Я со смешанным чувством гордости и страха наблюдаю за ежегодными переизданиями уже на протяжении семи лет моего перевода книги Р. Чалдини «Психология влияния»1. Дело в том, что сам-то автор писал ее с целью уменьшить ущерб от эксплуатации доверия, что он с эмоциональным пафосом подчеркнул в заключительной главе под ярким названием ««Быстрорастворимое» влияние. Примитивное согласие в эпоху автоматизмов».

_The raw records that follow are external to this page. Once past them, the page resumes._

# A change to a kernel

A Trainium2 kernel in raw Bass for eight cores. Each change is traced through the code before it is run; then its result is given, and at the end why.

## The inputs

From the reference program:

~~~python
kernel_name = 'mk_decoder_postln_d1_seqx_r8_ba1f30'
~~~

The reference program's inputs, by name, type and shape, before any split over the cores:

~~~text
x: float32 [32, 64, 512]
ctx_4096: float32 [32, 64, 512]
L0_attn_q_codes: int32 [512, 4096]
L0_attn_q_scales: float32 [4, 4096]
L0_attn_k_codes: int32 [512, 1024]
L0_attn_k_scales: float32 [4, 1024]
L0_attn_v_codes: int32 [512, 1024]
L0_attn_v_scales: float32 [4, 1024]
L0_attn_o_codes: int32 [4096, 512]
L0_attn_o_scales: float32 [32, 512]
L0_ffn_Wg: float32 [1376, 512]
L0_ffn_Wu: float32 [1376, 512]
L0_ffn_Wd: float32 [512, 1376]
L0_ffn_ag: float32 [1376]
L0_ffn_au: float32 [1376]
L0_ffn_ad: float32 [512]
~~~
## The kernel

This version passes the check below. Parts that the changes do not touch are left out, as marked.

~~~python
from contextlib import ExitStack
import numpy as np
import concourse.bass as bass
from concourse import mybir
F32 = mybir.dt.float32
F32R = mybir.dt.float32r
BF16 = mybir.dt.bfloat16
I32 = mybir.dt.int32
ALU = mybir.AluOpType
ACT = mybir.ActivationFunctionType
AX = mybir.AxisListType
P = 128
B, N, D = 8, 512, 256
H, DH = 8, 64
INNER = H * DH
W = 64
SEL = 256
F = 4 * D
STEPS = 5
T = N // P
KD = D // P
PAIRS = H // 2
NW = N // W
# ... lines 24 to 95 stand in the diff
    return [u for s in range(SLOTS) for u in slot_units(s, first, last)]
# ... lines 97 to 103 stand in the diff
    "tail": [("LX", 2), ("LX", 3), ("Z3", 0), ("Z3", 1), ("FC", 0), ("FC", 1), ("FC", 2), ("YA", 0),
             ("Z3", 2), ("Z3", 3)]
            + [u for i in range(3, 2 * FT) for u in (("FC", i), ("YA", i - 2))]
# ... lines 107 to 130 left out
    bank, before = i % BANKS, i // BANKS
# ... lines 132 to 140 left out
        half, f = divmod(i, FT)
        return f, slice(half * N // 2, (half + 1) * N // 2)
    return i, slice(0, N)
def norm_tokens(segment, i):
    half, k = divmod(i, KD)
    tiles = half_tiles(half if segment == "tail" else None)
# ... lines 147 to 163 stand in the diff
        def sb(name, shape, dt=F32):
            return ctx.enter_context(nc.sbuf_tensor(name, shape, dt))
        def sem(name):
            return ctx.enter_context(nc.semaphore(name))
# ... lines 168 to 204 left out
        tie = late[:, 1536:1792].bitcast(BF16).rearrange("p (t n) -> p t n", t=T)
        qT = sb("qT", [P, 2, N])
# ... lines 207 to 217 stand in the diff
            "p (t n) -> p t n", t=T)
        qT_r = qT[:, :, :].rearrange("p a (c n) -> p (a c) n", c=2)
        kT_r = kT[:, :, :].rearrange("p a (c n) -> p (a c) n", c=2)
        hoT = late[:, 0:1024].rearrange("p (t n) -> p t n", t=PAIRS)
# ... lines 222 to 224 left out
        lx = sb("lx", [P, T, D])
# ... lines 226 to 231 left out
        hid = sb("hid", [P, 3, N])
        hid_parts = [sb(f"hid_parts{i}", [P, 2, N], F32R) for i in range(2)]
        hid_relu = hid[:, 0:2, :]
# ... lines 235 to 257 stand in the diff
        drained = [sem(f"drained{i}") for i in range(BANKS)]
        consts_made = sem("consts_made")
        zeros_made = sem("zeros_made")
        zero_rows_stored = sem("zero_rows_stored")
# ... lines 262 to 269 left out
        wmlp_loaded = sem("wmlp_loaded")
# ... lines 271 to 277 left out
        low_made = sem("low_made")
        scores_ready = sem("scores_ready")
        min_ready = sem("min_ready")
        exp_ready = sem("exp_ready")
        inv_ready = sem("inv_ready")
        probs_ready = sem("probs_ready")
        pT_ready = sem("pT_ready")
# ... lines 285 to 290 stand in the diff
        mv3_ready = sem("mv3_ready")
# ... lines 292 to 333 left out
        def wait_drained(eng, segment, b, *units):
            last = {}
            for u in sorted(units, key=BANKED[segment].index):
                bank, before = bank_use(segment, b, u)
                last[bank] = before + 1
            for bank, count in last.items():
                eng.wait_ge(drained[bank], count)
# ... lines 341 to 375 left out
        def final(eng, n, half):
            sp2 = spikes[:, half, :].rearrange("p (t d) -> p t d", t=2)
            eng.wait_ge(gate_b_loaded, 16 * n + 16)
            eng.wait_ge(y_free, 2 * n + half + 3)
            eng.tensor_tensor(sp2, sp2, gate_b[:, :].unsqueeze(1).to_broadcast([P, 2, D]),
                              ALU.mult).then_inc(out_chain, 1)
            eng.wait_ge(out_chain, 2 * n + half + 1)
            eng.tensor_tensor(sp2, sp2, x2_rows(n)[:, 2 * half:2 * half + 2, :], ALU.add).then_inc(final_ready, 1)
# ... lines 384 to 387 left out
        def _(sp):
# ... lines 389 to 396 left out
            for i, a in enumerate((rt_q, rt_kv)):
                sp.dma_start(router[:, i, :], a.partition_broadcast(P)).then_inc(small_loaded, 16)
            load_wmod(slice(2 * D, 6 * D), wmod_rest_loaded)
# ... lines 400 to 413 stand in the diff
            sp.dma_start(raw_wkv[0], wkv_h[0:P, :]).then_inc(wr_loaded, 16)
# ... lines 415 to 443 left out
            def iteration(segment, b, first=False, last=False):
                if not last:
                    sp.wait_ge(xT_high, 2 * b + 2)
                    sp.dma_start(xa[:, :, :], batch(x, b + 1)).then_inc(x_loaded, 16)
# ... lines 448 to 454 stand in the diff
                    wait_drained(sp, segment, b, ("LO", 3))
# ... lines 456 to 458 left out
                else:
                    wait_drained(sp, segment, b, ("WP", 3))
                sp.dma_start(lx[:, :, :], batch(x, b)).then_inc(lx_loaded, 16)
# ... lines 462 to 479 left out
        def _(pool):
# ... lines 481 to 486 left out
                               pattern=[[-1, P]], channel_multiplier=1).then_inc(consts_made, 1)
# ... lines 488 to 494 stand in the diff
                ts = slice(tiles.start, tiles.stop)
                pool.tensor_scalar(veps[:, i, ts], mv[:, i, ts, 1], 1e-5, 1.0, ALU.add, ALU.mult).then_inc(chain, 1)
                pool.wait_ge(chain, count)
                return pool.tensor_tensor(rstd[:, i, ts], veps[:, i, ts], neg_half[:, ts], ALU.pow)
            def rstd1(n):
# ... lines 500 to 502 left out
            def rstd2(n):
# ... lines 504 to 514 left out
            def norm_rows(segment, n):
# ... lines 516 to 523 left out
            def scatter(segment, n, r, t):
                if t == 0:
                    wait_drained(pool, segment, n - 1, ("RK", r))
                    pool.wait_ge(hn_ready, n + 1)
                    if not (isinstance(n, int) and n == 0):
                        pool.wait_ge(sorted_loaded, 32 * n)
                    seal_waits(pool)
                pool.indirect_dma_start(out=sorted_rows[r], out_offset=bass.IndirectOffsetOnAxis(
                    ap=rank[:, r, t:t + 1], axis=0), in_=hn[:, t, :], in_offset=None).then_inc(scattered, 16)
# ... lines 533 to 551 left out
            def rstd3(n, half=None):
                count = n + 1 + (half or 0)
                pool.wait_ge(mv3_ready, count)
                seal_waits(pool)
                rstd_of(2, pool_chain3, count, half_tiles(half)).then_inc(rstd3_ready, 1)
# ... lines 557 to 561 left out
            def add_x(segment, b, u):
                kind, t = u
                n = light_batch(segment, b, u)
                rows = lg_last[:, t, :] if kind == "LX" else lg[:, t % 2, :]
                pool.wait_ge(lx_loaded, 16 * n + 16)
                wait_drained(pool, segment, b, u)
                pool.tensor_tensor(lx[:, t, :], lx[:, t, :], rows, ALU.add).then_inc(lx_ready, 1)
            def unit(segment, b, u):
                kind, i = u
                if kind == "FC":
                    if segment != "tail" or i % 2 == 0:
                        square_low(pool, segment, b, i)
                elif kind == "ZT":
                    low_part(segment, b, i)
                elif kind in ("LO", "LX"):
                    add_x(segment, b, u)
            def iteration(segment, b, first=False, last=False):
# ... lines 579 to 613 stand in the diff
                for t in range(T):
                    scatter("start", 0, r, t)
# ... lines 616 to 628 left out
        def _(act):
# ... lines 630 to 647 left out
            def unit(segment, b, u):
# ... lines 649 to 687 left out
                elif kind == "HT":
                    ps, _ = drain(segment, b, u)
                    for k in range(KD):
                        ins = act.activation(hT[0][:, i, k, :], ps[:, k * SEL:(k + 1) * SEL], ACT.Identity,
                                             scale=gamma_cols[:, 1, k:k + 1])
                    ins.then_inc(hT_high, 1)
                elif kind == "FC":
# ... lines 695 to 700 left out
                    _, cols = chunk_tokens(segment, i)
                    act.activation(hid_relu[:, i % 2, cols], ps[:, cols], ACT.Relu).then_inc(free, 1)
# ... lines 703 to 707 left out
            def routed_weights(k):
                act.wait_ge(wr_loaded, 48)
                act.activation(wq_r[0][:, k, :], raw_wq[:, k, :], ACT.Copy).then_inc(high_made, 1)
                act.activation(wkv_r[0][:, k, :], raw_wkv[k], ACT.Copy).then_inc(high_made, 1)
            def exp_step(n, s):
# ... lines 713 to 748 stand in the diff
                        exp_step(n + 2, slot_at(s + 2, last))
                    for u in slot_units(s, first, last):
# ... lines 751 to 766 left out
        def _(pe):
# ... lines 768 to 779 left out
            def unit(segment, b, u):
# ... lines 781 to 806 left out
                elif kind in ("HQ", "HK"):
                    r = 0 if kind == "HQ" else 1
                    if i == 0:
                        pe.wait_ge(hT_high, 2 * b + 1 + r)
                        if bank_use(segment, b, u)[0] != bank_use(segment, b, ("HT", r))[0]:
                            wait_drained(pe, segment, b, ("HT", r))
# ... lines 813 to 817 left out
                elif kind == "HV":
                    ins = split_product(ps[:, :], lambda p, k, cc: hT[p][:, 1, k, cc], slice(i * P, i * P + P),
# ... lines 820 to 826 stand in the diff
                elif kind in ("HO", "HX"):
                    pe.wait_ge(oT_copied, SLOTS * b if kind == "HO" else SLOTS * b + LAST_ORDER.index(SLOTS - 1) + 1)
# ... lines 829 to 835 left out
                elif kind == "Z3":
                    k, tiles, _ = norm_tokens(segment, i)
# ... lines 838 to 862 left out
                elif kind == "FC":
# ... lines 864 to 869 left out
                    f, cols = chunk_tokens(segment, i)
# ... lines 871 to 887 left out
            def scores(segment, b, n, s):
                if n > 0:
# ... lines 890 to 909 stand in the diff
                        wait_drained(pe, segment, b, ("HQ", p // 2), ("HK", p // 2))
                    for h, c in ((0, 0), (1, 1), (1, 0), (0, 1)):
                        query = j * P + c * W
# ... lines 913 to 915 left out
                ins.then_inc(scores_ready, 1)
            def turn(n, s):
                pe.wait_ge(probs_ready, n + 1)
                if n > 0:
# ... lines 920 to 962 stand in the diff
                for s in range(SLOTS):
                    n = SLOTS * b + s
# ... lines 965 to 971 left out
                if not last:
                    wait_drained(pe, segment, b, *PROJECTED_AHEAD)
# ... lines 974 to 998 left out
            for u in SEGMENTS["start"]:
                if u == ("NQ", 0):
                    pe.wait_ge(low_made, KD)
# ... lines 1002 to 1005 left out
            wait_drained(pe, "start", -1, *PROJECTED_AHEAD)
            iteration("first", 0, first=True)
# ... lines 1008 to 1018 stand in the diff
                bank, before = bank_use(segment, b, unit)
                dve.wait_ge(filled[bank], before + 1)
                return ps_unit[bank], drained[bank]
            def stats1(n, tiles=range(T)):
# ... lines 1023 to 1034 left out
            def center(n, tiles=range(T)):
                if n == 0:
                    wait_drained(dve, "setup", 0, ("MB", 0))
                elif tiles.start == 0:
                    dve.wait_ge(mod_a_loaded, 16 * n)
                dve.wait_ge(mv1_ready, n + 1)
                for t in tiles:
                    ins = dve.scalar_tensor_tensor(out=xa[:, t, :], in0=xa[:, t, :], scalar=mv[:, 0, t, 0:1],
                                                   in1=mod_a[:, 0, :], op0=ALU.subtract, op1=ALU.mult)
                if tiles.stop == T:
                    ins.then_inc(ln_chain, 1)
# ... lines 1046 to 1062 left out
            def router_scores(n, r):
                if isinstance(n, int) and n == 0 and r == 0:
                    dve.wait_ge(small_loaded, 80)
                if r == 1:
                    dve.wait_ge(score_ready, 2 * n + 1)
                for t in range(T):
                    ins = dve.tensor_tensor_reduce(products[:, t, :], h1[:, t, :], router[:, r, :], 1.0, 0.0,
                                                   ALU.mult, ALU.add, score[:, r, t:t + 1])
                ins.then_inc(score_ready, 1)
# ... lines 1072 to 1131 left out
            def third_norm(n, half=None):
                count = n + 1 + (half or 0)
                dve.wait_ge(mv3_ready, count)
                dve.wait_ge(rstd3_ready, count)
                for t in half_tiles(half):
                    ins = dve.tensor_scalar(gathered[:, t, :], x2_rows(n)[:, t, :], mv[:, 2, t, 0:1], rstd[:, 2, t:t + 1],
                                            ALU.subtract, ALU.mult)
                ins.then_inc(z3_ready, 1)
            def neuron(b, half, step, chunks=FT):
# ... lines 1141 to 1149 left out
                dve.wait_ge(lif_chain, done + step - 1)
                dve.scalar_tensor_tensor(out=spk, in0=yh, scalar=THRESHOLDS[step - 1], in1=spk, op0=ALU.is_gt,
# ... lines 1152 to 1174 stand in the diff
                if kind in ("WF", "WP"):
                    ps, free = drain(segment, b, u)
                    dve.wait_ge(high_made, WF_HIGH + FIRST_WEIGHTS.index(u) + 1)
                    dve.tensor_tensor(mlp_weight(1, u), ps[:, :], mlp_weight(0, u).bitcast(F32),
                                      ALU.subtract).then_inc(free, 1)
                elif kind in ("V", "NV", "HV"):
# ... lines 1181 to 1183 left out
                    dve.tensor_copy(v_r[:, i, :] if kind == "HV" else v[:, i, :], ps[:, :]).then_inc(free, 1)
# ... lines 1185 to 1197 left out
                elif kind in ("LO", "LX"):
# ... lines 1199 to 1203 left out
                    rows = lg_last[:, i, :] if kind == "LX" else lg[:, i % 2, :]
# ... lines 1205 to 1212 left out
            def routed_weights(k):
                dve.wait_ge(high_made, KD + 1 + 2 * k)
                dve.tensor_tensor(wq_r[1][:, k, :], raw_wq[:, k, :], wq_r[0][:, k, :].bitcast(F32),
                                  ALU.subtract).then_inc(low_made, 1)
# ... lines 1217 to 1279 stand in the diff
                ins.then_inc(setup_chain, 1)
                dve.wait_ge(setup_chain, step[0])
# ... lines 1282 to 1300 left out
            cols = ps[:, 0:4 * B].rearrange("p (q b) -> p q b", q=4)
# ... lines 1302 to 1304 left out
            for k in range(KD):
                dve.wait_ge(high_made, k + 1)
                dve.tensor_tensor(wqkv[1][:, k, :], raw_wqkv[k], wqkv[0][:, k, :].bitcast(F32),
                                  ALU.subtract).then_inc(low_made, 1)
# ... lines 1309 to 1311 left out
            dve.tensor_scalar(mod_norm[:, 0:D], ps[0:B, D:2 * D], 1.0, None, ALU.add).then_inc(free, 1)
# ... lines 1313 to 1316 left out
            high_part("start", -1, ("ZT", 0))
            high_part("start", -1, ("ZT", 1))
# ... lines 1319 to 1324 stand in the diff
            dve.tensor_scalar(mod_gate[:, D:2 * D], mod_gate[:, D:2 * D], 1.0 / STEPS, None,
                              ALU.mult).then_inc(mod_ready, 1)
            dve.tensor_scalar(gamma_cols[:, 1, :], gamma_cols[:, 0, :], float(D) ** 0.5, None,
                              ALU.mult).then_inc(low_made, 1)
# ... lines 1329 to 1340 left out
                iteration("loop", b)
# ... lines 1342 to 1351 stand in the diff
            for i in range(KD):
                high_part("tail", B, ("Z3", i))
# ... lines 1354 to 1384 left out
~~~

Когда при выходе книги в свет я написал рецензию в «Психологическую газету», то произошла следующая характерная история. Сначала моей рецензии, акцентирующей стремление Чалдини защитить доверие от мошенников и нещадной эксплуатации, сделали солидные реверансы в виде комплиментов и обязательства немедленно ее опубликовать. Но уже через пару-тройку дней редактор прислала письмо с отказом и скудными извинениями. Оказалось, что в редакцию одновременно пришла рецензия от известного профессора N, смысл которой состоял в прямо противоположном призыве к деятелям бизнеса изучать эту книгу для еще более эффективного проституирования доверия. Понятно, что такая рецензия показалась и издателям книги, и редакторам «Психологической газеты» более финансово привлекательной (в том смысле, что она может привлечь больше финансов и тем, и другим). Так и Чалдини, и я стали жертвами доверия к издателям и коллегам.
Итак, мы имеем дело с проблемой мировоззрения в целом, с доверием как с определенным практическим аспектом восприятия мира и с мышлением как с основным инструментом выстраивания и первого, и второго. В ситуациях злоупотребления социальным воздействием и в случаях зависимости индивид сталкивается с ненадежностью доверия к миру, к другим людям и к самому себе, а, следовательно, с ошибочностью своего мировоззрения и мышления. В связи с этим возникает необходимость прояснения базальных принципов применения мышления и выстраивания мировоззрения.